**Exercise description**
Would you please copy each line below that includes the string "engines"?

(Records from a data source)
=-=-=-=-=

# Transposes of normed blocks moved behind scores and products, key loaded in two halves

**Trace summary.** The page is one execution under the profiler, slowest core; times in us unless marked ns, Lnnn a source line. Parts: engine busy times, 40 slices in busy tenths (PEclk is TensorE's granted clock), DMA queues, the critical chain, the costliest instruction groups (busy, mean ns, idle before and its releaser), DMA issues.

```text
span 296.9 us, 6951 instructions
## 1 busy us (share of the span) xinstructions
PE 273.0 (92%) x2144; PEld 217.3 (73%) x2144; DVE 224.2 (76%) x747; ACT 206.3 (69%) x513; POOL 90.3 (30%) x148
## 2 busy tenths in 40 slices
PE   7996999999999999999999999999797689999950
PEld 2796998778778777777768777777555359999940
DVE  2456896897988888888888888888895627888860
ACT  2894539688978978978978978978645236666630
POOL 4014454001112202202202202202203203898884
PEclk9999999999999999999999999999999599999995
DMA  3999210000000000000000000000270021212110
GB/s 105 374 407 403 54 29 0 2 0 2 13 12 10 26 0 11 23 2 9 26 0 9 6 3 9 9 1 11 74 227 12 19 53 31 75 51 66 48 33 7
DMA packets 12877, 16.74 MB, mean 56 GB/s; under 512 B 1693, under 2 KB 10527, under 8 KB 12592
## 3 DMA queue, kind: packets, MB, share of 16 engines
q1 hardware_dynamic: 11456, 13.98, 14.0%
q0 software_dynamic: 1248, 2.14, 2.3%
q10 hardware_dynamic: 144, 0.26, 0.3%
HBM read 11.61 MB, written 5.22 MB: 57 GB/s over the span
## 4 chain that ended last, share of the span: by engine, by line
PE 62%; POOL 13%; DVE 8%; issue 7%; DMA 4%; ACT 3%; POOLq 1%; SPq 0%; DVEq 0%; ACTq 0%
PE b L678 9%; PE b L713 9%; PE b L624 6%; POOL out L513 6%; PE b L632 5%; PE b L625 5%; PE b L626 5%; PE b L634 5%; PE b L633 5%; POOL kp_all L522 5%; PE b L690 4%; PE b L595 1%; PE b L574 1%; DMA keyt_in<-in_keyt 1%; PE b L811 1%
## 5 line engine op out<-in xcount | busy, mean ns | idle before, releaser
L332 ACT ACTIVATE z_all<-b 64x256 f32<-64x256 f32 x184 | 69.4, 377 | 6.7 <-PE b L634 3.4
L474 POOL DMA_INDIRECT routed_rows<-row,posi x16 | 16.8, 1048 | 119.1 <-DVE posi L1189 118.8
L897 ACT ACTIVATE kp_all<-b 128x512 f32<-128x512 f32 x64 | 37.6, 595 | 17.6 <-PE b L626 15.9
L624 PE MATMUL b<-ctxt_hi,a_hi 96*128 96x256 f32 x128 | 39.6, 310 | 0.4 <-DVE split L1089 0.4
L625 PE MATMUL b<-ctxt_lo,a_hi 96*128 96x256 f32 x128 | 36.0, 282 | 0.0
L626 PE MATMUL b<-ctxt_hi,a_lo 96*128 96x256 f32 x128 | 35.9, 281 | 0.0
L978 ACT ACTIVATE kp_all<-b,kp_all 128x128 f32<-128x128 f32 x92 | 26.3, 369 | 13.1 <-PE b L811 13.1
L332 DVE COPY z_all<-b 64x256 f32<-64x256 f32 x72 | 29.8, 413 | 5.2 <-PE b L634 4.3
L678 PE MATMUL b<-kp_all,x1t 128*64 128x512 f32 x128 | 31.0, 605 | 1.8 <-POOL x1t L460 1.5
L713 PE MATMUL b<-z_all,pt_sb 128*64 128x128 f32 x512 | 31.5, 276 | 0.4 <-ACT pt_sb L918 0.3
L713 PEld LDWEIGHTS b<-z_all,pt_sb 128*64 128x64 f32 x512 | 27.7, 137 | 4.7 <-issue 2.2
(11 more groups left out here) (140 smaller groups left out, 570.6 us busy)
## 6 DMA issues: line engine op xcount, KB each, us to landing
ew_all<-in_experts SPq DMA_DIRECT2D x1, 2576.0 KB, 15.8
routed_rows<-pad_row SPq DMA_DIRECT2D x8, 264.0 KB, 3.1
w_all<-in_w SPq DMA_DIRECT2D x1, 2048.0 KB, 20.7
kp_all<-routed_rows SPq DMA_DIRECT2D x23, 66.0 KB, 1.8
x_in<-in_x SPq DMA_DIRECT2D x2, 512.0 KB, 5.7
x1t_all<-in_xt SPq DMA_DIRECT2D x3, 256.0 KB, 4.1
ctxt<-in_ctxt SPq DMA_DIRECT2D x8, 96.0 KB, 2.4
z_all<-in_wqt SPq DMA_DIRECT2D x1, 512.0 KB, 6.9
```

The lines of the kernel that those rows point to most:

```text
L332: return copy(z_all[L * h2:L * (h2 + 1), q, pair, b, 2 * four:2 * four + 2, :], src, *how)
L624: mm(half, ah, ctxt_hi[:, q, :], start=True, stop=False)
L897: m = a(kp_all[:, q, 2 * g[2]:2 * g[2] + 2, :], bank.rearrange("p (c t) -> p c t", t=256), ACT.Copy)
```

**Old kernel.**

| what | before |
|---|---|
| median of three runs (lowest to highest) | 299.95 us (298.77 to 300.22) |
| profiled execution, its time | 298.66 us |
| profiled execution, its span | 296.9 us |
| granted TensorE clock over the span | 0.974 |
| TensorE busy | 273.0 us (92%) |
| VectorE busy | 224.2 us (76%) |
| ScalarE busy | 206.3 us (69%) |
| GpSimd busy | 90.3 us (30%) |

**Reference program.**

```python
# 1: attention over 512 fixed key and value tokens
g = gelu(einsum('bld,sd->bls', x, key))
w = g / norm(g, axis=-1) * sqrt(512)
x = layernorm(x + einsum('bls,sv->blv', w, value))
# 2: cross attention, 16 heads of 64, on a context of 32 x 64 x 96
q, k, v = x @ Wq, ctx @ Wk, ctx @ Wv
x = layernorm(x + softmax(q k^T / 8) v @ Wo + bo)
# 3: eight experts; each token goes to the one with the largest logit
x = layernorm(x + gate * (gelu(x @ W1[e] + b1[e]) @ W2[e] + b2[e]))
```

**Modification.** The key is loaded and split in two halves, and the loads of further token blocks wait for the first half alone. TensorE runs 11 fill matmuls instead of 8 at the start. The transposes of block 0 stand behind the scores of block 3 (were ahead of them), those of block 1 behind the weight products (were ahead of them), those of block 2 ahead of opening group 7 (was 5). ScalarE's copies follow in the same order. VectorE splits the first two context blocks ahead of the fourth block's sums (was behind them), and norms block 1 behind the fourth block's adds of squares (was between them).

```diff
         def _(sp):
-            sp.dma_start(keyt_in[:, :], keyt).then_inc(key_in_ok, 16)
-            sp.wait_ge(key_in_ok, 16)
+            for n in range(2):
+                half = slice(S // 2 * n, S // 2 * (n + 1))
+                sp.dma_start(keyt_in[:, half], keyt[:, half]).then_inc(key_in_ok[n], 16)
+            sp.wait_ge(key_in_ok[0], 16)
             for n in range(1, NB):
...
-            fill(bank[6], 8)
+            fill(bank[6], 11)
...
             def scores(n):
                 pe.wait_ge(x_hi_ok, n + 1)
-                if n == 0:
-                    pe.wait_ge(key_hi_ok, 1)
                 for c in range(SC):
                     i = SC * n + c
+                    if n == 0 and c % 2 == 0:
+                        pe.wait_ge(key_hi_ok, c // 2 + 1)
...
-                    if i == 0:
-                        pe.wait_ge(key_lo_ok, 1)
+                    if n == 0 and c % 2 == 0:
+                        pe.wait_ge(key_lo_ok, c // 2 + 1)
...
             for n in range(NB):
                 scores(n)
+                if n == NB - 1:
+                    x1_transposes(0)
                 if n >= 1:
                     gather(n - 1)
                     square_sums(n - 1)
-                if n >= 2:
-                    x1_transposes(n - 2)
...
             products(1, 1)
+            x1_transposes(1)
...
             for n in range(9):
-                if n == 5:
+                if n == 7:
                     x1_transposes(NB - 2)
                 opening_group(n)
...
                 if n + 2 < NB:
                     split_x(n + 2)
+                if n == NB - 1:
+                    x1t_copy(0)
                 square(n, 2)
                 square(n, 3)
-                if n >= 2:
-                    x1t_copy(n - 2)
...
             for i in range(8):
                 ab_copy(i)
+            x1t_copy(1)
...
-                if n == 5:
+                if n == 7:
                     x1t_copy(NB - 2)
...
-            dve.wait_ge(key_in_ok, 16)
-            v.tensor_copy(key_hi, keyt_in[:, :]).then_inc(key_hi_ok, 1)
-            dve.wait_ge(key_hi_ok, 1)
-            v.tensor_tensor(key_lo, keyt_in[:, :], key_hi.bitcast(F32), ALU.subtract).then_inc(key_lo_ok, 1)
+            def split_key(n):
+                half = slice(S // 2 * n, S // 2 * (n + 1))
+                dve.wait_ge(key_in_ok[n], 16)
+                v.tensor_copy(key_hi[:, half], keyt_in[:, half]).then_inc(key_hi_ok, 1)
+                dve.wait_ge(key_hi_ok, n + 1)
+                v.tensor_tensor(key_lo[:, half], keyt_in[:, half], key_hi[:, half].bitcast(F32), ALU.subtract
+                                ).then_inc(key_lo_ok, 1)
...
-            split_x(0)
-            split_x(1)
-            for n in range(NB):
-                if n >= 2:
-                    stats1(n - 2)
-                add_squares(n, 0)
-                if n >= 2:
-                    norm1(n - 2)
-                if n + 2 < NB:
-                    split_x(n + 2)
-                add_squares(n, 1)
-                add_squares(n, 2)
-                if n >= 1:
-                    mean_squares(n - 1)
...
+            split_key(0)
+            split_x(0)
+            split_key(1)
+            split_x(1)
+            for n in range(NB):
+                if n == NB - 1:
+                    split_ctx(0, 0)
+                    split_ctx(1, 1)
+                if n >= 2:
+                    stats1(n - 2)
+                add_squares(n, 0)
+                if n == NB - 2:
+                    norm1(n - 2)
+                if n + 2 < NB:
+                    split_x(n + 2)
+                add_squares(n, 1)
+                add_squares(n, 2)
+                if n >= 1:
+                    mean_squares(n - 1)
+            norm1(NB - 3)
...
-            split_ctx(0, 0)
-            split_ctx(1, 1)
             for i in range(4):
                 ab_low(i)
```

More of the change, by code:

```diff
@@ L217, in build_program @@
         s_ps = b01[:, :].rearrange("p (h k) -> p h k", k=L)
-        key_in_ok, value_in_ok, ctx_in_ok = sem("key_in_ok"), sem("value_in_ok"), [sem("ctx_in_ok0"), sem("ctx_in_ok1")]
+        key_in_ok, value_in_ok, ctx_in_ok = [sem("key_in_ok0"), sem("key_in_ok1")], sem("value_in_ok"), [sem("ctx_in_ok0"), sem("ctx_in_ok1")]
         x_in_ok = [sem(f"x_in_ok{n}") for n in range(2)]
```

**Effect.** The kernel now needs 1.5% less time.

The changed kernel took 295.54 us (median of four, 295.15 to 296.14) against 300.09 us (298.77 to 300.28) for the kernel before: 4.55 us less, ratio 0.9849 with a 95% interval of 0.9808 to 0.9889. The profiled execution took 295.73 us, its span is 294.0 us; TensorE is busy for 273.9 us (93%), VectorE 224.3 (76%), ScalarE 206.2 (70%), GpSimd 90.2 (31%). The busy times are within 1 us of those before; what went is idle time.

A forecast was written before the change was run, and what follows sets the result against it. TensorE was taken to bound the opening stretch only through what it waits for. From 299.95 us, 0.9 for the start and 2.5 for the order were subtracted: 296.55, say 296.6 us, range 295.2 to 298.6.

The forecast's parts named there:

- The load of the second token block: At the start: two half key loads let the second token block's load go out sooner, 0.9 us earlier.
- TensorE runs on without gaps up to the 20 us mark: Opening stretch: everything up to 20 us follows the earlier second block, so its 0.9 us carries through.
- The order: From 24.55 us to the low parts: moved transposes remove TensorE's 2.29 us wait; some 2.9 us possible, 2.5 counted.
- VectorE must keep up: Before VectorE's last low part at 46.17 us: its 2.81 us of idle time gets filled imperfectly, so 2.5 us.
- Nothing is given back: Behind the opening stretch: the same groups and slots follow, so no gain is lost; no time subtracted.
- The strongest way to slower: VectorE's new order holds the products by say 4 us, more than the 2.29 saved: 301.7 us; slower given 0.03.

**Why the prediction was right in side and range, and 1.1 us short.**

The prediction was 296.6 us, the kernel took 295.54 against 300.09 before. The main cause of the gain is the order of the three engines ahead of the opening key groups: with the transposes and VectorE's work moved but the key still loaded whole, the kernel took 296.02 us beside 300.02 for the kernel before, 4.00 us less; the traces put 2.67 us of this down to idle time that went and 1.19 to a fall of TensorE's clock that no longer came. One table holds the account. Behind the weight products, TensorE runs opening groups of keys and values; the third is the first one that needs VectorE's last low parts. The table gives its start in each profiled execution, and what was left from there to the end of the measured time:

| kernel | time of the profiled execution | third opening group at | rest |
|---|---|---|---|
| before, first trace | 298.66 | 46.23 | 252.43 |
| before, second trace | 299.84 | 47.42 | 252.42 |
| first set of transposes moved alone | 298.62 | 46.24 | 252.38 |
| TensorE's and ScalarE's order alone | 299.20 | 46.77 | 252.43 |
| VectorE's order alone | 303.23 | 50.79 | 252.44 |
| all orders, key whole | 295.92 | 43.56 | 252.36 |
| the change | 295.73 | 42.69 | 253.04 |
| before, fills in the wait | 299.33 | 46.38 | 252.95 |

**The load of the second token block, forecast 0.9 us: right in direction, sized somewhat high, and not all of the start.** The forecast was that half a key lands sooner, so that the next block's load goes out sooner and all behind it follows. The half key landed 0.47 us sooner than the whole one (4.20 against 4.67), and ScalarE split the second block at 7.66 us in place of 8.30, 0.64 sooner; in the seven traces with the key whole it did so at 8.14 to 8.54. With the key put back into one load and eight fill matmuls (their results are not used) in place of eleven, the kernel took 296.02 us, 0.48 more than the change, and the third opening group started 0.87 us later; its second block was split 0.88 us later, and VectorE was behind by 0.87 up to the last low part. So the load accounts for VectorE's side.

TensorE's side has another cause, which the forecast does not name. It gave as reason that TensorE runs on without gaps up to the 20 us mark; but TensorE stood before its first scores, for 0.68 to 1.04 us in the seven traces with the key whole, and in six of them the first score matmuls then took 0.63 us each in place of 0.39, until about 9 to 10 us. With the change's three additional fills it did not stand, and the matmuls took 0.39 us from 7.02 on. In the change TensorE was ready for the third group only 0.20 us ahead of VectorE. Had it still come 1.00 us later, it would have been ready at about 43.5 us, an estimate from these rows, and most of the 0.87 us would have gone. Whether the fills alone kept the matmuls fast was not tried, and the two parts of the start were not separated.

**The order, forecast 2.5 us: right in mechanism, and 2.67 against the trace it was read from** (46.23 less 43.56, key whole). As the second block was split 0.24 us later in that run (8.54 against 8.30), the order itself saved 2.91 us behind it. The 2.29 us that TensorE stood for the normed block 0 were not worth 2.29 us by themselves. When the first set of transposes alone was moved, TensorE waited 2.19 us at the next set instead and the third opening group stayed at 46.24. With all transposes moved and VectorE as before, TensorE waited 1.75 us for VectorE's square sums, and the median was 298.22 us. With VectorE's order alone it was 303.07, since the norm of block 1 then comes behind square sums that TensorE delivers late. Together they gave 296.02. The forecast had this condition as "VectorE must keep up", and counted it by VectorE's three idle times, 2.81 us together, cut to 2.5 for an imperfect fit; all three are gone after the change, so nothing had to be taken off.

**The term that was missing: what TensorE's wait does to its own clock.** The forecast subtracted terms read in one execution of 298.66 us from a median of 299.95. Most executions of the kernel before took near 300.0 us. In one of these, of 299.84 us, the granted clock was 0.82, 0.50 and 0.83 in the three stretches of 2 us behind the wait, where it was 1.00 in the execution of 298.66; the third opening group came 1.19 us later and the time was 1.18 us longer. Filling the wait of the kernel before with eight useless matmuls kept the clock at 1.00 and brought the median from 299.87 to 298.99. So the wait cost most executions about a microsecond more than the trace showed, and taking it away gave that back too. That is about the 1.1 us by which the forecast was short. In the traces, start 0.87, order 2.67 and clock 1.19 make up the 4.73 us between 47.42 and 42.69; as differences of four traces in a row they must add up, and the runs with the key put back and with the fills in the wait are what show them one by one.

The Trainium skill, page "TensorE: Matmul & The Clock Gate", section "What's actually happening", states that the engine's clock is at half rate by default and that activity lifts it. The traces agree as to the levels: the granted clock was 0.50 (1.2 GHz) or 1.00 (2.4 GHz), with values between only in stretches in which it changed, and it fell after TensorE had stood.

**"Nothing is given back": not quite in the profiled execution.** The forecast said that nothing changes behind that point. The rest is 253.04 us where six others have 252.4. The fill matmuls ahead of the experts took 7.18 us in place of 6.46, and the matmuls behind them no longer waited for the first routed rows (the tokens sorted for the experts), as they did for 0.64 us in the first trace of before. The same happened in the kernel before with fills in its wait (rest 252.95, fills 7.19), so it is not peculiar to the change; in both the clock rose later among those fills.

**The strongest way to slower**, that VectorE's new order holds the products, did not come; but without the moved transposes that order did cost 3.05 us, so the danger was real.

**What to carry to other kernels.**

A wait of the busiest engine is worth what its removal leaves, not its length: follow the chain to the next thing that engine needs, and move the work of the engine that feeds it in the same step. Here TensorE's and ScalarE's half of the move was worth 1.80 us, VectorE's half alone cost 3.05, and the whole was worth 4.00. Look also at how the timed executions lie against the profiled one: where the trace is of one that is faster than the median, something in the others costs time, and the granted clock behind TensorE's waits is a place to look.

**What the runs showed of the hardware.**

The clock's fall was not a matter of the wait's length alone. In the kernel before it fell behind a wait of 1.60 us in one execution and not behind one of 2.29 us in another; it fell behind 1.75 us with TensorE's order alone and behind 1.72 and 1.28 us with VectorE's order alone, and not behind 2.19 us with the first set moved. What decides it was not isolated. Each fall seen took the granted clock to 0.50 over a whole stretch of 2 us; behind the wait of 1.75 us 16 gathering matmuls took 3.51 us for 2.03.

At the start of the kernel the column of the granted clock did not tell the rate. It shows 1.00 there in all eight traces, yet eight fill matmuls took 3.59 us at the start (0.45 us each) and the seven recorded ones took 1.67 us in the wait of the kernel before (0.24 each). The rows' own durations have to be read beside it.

=-=-=-=-=

**Solution to the exercise**
## 3 DMA queue, kind: packets, MB, share of 16 engines
The prediction was 296.6 us, the kernel took 295.54 against 300.09 before. The main cause of the gain is the order of the three engines ahead of the opening key groups: with the transposes and VectorE's work moved but the key still loaded whole, the kernel took 296.02 us beside 300.02 for the kernel before, 4.00 us less; the traces put 2.67 us of this down to idle time that went and 1.19 to a fall of TensorE's clock that no longer came. One table holds the account. Behind the weight products, TensorE runs opening groups of keys and values; the third is the first one that needs VectorE's last low parts. The table gives its start in each profiled execution, and what was left from there to the end of the measured time:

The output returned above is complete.